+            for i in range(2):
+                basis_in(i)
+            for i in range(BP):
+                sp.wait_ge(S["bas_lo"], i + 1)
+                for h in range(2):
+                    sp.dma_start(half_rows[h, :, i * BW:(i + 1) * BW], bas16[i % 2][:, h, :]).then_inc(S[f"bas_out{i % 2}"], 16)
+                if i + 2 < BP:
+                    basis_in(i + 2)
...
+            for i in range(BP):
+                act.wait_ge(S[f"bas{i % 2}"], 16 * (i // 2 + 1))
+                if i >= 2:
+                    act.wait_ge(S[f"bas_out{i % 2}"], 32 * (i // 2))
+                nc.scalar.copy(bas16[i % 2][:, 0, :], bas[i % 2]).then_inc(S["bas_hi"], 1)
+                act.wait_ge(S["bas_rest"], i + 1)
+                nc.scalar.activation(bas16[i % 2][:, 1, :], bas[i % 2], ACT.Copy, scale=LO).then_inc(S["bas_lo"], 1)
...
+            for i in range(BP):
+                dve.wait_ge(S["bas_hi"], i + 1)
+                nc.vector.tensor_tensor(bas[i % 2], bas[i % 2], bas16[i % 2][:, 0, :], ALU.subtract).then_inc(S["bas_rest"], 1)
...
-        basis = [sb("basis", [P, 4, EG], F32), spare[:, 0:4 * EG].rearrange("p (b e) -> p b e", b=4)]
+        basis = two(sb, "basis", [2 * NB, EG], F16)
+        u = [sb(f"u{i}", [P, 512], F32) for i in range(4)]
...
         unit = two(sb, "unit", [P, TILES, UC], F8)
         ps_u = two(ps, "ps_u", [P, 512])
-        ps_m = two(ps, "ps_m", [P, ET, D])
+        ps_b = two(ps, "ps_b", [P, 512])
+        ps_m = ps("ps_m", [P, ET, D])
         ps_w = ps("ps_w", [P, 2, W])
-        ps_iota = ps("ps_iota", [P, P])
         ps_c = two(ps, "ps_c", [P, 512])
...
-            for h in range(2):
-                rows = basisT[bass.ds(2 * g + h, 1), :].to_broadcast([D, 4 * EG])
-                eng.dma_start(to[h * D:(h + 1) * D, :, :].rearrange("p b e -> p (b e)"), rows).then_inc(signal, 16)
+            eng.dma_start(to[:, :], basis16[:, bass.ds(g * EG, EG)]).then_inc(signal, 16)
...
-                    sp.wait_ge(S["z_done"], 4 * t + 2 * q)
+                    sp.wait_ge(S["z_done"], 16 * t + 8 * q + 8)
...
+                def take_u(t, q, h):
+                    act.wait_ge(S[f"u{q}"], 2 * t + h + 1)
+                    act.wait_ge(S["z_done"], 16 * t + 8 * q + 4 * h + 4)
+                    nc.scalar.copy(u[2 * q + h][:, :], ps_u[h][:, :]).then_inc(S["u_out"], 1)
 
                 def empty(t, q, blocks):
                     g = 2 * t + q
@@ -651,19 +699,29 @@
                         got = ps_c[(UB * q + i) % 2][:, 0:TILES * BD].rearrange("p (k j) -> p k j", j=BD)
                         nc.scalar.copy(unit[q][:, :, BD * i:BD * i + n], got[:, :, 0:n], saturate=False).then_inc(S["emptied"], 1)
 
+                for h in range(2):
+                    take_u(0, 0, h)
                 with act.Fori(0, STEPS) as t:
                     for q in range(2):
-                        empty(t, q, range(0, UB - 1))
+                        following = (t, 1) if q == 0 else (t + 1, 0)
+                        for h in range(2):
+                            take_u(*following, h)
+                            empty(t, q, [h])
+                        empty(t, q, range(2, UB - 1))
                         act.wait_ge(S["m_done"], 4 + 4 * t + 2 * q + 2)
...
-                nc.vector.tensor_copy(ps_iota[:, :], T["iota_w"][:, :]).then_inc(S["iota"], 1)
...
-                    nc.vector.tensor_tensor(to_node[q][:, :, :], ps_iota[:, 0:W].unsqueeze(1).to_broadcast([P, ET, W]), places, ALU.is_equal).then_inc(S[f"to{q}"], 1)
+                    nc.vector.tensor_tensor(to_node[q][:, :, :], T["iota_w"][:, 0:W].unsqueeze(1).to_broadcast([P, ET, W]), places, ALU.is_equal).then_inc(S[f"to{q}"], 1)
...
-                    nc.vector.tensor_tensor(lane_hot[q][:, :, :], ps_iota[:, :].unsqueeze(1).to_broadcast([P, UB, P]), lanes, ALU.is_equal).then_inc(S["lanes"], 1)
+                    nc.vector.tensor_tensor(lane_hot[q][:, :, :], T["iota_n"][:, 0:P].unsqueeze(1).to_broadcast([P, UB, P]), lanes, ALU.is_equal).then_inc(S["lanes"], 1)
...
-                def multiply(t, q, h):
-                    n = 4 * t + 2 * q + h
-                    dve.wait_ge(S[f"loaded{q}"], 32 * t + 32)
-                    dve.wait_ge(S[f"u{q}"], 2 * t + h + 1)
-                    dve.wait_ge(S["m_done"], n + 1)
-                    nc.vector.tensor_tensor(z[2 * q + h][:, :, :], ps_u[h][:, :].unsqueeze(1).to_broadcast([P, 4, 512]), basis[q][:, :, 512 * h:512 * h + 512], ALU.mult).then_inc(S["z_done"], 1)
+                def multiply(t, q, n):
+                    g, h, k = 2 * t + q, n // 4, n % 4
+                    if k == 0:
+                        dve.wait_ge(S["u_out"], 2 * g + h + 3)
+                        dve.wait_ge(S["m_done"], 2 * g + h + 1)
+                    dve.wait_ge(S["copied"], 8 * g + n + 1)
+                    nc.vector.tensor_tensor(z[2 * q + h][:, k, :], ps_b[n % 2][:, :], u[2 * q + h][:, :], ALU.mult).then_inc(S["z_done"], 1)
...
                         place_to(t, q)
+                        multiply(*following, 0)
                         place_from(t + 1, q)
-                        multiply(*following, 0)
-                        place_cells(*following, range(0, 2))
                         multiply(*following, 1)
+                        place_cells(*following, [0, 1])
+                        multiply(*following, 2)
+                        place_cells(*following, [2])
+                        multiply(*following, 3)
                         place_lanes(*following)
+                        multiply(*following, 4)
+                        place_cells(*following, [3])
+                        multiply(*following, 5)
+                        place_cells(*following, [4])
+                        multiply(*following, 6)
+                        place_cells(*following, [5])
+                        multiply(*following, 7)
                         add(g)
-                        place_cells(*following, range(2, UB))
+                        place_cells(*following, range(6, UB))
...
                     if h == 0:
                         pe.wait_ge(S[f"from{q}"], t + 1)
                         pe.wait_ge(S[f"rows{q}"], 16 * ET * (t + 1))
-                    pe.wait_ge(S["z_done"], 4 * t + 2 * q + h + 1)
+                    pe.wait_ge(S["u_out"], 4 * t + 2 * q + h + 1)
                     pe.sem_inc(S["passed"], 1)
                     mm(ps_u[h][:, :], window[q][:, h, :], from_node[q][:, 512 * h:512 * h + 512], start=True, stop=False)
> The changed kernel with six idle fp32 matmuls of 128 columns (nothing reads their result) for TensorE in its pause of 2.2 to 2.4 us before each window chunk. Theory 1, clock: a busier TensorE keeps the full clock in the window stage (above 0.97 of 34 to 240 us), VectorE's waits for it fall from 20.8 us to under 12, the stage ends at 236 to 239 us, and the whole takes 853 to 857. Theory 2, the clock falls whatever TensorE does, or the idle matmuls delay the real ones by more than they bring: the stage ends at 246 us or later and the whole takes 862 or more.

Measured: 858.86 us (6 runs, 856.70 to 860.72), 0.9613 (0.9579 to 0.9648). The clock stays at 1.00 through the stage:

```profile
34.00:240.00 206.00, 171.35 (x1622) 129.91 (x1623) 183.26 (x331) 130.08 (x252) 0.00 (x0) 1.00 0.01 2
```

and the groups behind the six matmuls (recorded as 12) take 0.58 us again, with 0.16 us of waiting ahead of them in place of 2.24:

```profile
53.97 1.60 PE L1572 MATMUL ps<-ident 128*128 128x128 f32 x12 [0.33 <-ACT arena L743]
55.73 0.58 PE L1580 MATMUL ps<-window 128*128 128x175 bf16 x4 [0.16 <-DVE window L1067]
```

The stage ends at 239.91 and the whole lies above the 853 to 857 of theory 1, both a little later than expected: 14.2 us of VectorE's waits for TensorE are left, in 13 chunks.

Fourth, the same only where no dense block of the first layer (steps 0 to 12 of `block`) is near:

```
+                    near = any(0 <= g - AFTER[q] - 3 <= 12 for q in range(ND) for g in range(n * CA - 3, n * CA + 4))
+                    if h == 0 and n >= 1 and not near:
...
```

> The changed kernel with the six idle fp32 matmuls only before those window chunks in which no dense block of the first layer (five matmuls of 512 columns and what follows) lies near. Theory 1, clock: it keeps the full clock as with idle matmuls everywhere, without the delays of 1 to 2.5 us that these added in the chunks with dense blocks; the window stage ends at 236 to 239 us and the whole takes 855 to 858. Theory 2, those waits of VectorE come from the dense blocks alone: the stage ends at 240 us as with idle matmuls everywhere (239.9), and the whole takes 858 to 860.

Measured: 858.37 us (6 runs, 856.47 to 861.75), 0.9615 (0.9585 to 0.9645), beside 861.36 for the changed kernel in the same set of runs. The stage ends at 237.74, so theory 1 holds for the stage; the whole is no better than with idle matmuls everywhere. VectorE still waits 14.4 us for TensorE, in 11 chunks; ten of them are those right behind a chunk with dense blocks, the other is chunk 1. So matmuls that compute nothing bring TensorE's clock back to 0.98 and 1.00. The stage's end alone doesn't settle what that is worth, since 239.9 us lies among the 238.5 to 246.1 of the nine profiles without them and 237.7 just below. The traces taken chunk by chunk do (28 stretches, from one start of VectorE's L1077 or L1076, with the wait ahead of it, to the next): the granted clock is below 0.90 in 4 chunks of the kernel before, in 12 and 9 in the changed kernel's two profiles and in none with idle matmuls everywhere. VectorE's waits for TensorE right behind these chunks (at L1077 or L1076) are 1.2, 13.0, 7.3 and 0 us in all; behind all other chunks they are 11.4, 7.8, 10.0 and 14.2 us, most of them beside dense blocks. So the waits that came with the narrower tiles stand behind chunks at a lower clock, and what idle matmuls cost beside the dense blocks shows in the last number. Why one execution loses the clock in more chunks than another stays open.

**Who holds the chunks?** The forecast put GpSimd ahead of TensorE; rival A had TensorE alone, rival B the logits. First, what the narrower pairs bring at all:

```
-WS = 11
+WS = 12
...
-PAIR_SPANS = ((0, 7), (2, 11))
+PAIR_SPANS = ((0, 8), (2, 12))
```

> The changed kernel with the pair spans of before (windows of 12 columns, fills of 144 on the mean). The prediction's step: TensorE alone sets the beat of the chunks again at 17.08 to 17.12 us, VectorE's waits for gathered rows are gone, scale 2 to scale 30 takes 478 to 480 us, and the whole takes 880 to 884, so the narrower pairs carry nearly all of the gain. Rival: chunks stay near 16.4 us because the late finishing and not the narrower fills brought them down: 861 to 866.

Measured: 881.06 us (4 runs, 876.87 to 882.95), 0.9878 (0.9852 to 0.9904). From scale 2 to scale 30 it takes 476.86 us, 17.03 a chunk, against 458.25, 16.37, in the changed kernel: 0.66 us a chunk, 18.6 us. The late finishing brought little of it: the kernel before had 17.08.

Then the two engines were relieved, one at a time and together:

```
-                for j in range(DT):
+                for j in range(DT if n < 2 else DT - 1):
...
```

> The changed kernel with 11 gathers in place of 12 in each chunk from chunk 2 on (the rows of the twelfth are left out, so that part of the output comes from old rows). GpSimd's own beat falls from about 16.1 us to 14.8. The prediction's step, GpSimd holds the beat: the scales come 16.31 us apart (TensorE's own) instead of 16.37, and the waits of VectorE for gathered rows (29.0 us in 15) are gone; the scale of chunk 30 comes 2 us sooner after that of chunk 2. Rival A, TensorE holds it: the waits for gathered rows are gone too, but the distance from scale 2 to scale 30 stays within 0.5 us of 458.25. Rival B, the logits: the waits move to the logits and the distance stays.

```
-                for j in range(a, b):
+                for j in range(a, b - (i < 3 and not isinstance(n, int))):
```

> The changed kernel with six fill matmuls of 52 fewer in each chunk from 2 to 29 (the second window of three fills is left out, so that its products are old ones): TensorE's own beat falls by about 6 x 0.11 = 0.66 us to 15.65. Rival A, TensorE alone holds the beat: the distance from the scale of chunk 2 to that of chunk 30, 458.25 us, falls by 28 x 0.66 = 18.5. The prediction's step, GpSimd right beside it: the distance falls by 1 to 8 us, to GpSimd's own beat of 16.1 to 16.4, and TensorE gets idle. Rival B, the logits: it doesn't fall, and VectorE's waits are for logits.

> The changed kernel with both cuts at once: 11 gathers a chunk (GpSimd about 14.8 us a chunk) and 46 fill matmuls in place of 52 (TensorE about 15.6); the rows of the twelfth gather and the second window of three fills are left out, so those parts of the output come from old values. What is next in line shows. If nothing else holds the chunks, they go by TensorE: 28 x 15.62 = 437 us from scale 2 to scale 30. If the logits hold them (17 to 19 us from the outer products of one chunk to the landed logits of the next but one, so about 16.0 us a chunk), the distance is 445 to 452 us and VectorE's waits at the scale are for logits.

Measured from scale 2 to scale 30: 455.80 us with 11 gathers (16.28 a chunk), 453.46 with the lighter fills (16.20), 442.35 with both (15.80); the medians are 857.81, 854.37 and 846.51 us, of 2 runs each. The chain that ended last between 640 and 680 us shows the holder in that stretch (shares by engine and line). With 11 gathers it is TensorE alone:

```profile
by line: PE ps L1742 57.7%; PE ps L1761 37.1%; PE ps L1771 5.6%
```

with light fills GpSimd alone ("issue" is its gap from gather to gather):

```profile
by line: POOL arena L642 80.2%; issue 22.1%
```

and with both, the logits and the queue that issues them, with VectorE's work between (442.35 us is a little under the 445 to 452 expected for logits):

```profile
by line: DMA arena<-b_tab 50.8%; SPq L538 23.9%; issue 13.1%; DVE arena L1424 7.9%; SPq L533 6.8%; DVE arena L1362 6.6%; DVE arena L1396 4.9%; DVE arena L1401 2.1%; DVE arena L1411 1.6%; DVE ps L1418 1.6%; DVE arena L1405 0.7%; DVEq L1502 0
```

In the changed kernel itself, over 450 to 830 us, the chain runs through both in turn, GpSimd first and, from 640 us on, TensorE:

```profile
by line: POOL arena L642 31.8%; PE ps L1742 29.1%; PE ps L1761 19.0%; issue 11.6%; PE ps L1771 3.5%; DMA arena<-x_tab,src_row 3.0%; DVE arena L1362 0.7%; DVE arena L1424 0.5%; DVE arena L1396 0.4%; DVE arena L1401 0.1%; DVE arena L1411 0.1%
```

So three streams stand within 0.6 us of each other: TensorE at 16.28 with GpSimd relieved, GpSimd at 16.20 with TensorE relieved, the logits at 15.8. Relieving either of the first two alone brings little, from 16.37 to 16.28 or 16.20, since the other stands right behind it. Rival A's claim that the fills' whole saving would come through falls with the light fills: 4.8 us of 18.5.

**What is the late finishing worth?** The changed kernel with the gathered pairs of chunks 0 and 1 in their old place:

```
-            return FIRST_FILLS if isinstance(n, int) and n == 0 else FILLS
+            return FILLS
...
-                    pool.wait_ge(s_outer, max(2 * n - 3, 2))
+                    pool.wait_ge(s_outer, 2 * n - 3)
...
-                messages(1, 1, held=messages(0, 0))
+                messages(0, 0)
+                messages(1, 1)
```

------------------------

- Task description:
Search the records for the string "bass" and return every line in which it occurs.

- Answer below:
-                rows = basisT[bass.ds(2 * g + h, 1), :].to_broadcast([D, 4 * EG])
+            eng.dma_start(to[:, :], basis16[:, bass.ds(g * EG, EG)]).then_inc(signal, 16)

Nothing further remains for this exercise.